→ **Exercise aim**: Whenever "MISC" appears in a line, please copy that line from the data.

[Records from a data source]

# # # #

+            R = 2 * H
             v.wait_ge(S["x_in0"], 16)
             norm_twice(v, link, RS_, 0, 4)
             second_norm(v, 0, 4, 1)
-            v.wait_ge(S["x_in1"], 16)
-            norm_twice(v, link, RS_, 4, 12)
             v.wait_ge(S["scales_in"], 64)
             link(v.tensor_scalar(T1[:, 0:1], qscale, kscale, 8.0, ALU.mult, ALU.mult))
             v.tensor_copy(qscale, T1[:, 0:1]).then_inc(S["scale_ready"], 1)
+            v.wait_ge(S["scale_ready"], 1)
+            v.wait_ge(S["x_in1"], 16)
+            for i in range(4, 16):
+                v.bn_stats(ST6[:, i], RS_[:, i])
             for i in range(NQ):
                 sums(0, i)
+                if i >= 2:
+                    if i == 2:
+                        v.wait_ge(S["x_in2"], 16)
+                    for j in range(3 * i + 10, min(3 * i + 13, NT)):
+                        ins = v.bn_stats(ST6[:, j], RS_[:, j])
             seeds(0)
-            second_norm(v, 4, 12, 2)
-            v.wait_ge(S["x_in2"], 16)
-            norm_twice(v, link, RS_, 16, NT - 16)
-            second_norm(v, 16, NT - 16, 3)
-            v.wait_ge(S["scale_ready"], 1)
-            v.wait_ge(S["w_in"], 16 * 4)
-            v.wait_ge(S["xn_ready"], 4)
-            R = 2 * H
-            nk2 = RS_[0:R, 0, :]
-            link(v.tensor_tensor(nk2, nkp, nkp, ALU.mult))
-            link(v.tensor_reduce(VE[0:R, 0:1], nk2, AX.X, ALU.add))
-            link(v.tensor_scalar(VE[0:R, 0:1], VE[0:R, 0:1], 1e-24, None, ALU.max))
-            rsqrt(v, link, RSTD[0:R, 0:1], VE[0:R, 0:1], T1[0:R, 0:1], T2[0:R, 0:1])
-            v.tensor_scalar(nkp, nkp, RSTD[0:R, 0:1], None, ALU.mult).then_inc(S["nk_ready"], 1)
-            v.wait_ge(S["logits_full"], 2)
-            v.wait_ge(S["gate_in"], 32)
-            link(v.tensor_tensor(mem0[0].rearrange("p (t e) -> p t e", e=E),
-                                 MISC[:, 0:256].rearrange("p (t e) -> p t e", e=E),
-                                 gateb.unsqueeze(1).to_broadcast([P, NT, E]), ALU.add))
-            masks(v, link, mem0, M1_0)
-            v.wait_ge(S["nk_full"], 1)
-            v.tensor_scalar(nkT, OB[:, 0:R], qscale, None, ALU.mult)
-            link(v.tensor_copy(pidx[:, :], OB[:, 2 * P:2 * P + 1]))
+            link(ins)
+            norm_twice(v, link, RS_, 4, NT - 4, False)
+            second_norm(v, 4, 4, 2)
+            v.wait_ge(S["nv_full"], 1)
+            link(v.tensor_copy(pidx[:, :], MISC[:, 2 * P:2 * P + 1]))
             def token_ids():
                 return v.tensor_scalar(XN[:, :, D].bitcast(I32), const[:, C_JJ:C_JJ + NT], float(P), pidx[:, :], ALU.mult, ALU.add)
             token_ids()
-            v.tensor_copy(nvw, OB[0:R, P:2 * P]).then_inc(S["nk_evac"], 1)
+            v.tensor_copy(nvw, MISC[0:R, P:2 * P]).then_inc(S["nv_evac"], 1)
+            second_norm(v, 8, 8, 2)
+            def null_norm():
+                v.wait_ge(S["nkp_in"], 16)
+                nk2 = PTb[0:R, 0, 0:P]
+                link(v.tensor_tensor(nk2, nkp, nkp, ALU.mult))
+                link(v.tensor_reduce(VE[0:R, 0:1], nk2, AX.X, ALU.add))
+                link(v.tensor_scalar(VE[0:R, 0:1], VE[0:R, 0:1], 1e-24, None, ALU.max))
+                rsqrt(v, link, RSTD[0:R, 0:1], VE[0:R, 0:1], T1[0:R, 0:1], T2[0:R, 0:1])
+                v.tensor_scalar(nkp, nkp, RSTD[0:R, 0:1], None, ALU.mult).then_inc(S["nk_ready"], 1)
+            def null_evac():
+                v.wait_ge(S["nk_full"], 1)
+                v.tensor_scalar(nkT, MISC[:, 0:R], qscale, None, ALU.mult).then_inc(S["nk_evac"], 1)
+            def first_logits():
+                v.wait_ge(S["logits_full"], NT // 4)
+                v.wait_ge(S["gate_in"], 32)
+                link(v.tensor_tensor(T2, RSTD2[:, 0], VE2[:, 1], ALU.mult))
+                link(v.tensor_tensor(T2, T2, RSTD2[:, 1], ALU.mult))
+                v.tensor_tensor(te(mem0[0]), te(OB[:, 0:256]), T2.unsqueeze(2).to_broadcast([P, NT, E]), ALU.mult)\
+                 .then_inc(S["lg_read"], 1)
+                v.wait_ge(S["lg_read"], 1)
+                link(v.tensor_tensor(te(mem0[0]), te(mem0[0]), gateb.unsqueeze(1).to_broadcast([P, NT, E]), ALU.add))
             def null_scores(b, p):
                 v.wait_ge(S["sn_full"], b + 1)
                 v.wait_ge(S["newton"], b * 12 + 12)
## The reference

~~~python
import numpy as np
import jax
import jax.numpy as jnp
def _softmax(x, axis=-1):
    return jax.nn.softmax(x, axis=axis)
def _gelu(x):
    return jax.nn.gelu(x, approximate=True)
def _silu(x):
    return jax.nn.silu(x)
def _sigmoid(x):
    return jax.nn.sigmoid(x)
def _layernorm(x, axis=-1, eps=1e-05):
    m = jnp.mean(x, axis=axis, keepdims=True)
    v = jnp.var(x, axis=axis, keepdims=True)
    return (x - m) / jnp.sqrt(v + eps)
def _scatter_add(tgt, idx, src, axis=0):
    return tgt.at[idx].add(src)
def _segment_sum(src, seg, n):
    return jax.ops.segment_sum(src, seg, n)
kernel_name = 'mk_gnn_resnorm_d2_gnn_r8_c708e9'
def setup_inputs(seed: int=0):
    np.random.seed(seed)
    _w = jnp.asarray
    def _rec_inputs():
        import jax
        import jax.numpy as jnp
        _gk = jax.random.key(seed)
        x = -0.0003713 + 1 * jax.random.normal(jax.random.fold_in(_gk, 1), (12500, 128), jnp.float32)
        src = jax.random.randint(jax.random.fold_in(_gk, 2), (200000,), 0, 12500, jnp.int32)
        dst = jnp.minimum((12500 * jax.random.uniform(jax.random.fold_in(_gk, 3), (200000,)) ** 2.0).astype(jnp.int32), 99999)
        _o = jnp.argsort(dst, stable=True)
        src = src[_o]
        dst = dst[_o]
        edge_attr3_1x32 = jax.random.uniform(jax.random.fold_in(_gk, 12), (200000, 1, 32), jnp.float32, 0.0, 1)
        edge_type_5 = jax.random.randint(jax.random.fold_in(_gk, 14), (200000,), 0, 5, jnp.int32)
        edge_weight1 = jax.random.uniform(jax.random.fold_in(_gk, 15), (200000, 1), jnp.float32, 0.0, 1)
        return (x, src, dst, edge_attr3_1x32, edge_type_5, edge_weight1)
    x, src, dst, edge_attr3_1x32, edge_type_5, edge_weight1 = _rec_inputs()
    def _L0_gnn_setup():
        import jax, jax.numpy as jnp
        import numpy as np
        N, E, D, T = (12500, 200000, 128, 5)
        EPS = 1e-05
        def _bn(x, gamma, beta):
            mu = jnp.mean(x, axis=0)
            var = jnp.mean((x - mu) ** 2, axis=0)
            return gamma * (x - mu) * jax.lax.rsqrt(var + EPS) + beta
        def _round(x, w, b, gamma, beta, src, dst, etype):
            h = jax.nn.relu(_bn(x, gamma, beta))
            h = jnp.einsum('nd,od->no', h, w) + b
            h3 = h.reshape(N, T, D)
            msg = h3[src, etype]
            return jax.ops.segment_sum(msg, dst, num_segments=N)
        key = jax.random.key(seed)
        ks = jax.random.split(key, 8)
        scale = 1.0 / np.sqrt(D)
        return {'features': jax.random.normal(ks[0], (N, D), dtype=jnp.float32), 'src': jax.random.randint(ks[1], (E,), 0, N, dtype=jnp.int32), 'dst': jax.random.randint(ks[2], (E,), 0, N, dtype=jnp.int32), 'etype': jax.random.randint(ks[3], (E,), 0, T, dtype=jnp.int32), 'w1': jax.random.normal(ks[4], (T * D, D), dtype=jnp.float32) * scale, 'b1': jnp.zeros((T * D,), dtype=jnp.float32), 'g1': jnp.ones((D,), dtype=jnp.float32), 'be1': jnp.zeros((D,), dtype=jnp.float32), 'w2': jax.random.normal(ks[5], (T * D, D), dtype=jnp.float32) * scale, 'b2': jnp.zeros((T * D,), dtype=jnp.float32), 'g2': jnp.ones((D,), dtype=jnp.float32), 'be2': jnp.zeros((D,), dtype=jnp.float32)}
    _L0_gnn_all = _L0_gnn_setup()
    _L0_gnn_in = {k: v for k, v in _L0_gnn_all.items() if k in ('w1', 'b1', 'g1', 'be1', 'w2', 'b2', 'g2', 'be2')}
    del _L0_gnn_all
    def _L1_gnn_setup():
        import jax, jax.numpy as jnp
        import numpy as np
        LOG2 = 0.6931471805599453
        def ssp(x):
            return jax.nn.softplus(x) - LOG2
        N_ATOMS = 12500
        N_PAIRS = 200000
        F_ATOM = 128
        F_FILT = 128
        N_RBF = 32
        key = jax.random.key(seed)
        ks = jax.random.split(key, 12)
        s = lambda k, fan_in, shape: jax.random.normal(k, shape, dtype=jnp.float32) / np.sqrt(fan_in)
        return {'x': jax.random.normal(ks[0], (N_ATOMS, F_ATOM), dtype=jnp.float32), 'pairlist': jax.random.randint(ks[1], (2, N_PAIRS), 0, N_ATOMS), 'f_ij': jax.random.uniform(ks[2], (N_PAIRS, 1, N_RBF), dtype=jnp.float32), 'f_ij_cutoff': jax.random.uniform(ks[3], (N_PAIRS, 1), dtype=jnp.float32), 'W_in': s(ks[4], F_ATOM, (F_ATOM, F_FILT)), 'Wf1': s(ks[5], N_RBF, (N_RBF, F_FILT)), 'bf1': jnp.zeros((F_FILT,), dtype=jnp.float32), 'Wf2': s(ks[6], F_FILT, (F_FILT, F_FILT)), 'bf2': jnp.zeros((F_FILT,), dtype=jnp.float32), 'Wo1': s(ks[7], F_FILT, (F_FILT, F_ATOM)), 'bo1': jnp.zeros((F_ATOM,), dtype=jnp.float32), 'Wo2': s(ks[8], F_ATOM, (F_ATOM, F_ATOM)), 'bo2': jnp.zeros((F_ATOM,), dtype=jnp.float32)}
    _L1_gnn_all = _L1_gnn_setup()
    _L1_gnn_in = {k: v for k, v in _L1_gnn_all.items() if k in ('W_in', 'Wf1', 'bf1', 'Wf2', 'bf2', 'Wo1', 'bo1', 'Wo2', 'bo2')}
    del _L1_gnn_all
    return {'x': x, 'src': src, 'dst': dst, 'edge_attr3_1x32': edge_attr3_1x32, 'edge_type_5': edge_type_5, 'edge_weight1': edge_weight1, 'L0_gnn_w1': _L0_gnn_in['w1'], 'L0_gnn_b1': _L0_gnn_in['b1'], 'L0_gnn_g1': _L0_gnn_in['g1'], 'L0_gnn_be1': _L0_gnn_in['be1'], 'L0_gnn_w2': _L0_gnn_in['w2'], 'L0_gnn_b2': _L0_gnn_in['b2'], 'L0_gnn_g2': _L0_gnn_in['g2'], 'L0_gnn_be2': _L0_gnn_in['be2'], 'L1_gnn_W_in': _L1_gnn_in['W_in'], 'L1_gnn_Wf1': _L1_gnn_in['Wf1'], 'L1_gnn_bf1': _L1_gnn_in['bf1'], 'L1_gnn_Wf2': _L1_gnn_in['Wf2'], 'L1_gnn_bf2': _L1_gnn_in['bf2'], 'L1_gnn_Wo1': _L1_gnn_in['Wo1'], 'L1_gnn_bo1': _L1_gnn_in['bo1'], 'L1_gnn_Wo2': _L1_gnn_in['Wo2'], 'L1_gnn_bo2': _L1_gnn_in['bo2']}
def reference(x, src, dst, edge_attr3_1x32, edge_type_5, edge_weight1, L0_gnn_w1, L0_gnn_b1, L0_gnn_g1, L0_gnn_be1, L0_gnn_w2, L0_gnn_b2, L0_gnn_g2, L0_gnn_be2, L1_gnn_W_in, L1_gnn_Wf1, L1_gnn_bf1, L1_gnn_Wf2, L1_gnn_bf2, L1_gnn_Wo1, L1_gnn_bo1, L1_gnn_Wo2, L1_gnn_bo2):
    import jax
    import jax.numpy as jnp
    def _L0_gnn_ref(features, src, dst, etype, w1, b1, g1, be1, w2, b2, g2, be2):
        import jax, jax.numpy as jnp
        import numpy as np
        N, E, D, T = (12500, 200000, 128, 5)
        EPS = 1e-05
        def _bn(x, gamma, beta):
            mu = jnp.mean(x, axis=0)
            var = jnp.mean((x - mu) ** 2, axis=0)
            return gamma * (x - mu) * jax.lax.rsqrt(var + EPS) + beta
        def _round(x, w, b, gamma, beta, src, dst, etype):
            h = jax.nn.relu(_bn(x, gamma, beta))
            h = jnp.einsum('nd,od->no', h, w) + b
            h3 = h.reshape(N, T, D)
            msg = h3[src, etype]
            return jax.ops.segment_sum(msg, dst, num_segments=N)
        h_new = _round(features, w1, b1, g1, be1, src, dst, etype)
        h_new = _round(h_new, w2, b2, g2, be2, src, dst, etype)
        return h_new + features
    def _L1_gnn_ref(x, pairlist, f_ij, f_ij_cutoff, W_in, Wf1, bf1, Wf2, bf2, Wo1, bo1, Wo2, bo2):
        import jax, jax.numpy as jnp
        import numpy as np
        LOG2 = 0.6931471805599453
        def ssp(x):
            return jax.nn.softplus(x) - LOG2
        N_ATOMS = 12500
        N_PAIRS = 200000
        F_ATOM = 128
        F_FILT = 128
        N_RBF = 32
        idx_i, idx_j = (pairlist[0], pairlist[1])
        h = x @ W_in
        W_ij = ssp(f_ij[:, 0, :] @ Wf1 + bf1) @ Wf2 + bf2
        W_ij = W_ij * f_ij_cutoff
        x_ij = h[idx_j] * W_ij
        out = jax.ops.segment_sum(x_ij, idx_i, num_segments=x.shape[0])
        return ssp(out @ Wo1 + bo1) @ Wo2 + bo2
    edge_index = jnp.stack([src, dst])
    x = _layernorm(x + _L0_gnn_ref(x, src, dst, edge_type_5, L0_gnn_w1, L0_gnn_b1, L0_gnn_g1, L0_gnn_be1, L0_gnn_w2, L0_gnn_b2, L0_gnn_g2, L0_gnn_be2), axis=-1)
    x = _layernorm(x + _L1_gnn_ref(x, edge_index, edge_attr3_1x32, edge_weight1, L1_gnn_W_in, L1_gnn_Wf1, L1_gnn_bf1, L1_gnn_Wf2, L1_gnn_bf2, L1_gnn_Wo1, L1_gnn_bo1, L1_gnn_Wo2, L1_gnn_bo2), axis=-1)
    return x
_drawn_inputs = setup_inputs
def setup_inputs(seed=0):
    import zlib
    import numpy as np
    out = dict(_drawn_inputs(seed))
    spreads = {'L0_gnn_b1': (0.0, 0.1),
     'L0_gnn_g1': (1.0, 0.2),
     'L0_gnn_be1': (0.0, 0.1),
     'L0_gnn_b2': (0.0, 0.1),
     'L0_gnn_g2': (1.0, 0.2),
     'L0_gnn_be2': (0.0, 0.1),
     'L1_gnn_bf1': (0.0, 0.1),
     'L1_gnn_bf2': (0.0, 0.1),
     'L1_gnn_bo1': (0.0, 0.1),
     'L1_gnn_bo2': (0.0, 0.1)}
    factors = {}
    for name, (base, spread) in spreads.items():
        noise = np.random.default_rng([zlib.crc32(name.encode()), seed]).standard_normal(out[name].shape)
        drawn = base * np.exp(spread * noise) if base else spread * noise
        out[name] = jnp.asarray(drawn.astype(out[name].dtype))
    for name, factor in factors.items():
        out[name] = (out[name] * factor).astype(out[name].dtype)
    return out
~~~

# # # #

→ **Answer section**:
-                                 MISC[:, 0:256].rearrange("p (t e) -> p t e", e=E),
+            link(v.tensor_copy(pidx[:, :], MISC[:, 2 * P:2 * P + 1]))
+            v.tensor_copy(nvw, MISC[0:R, P:2 * P]).then_inc(S["nv_evac"], 1)
+                v.tensor_scalar(nkT, MISC[:, 0:R], qscale, None, ALU.mult).then_inc(S["nk_evac"], 1)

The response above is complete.